真不简单,明明忙著上补习班却仍将工作打理得尽善尽美。室见将电脑画面输出给投影机,是一份没有添加任何装饰、条理分明的简报。

「我打算带著这个、概算估价单还有楼层配置图过去。然后,等到会议结束后你们两个新人再去向客户打个招呼,表示自己是从DV公司那里接手运用的负责人。」

「请问──」

箱崎缓缓地举起手。她带著疑惑的表情问道:

「会议时间要多久呢?」

「预计四点开始,六点结束。怎么了?」

「咦──那不是超过下班时间了吗?」

啊?

室见的眉毛猛然跳起。在冻结的空气中,工兵急忙出言打圆场:

「是……是超过了没错,不过也才晚了三十分钟吧!倘若过程顺利的话可以提早结束,届时再直接回家就行了!呃──对了,室见你还没把资料印出来吧?」

「是……是啊。」

抽搐!抽搐!

室见的太阳穴不停颤动。怒火在皮肤之下蠢动、翻腾。

「那么茶山,拜托你帮忙列印和影印好吗?包括我们和客户在内,总共准备六份就好。」

「那种事情交给庶务人员就行了吧,影印东西可不是正式员工该做的事喔。」

劈啪!

茶山看来一点都没察觉到室见的脸颊抽搐,还换上得意洋洋的表情继续道:

「毕竟我们SE的单价不便宜,应该尽量把单纯的业务丢给下面处理才是。那个叫海鸥小姐的人没办法使唤吗?那么拜托其他部门的庶务小姐也行。」

「啊,不,所以说──」

「不好意思──我今天还是想五点半回去。因为六点之后已经安排好烹饪教室了。」

「应该说,乾脆寄邮件过去不就好了吗?包括要询问的事项。这样一来连纸张都省了。」

「啊,考虑到移动时间,我有点想在五点二十分就离开志木了──话说我可以不去吗?等到下次有机会再去打招呼。」

「开什么玩笑啊──!」

室见火山爆发。

决堤,天地变异等级的大爆发。

她不顾紧身裙的打扮把脚踩在桌子上,一副要扑上去的模样。工兵和梢两人拚命制止室见,几乎是用后方勒住两只手臂的姿势将她与新人的距离拉开。

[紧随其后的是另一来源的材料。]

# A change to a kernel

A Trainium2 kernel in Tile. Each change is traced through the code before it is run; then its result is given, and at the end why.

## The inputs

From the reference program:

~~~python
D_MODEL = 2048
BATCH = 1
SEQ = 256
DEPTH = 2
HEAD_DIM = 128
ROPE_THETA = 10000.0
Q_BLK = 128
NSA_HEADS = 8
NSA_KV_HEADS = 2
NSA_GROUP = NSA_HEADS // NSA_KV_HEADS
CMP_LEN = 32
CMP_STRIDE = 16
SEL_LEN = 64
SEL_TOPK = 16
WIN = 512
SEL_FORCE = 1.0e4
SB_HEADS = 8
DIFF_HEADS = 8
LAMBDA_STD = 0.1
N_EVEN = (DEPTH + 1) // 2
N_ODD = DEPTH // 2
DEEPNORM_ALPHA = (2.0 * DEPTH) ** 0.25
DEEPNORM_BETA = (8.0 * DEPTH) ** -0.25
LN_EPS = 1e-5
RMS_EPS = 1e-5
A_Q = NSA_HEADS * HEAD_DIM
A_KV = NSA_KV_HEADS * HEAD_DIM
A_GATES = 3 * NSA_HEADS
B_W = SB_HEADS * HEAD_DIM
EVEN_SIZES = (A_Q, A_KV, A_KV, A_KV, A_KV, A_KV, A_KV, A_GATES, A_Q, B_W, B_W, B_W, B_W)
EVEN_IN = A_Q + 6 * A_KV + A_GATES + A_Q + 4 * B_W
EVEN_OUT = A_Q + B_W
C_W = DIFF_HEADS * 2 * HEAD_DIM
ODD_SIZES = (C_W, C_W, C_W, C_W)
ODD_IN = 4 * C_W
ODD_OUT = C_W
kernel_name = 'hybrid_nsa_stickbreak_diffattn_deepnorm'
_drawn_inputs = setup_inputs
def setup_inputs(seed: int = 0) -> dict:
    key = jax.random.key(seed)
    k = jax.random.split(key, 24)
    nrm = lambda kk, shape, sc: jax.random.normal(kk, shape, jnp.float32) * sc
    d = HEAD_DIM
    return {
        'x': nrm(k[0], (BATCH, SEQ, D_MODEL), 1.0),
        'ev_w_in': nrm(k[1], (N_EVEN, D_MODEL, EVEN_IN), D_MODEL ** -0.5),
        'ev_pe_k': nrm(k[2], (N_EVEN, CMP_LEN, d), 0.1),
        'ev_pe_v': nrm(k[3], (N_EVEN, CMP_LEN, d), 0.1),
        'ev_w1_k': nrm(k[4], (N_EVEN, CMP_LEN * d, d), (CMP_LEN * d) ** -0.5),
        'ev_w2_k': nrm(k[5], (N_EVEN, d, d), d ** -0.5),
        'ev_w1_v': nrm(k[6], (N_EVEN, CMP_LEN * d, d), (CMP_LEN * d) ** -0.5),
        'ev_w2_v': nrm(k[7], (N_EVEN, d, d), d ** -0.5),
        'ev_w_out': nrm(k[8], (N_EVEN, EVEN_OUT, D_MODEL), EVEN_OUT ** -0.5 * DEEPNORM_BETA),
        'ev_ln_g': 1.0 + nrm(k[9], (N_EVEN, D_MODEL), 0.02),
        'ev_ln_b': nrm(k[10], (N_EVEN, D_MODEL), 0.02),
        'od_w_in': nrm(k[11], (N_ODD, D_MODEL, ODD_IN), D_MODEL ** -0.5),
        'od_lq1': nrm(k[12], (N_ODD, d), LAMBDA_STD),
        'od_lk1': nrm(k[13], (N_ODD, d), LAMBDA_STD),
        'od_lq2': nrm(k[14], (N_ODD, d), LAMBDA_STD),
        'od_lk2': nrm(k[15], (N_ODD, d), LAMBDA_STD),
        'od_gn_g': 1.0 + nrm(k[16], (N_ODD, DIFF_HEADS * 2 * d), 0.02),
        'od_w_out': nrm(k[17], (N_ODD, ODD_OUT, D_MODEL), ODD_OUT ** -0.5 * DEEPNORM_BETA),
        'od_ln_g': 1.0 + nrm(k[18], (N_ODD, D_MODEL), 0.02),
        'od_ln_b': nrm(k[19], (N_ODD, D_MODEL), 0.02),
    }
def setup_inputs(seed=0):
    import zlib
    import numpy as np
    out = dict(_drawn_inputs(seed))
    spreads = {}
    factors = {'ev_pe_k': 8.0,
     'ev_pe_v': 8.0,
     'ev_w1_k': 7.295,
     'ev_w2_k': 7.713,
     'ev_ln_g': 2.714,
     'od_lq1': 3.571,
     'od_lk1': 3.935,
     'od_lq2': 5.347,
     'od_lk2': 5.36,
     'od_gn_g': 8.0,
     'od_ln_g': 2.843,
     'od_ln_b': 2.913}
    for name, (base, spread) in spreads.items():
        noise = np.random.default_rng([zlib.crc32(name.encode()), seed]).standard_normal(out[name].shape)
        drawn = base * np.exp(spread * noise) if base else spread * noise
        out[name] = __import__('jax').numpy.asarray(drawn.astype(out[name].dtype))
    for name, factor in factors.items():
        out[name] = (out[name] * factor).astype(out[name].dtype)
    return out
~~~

是……是谁说「不可能为了区区的新人教育而动怒」?根本就彻底爆发了!

总之先收拾资料和电脑赶快解散。工兵让室见离开会议室,同时再度指示新人准备资料。

背后传来「职权骚扰」、「精神暴力」的嘀咕声。梢投来绝望的表情:

「那两个人,果然还是不要和室见小姐一起行动比较好。」

「不过毕竟是我们硬性要求莉希分出了业务,要是再因为我们自己的缘故而去向她道歉的话也不太妥当。」

「那么能不能至少把前去拜访的时程分开?换成我跟樱坂你可以一起过去的时间。」

「就算是这样,和对方认识的毕竟只有室见一人,总不能完全将她排除在外。其中必须要有一次要一同前往才行。」

光是我们几个前去拜访,对方也只会觉得「你是谁啊」。

工兵向仍有些不安的梢点点头,脸上极力挤出笑容:

「不要紧。我会在一旁看著,情况不妙的话就出面缓颊。况且今天只是前去打招呼,应该没有什么会引发争执的因素吧。你就不用担心了。」

「……好的。」

应承的声音显得相当虚弱。

去程的电车犹如坐在针毡上。

茶山、箱崎和室见三人都不发一语。两名新人默默地持续把玩著智慧手机。尽管工兵中途好几次尝试拋出话题,但最后都未能持续交谈下去。室见也同样有意地避开与茶山和箱崎沟通。

从御茶水车站搭乘地下铁丸之内线和东武东上线大约一个小时车程,路程中锉刀一般的气氛不断磨耗精神,最后终于抵达了目的地。

穿过全新的高架人行天桥之后,便是YAKUMO的总公司大楼。其外观是不起眼的灰色,仅孤伶伶地挂著「YAKUMO」的招牌。一般人经过的话大概都不会注意到吧。建筑物本身似乎并没有设置店铺,入口旁边的铁卷门也紧闭著。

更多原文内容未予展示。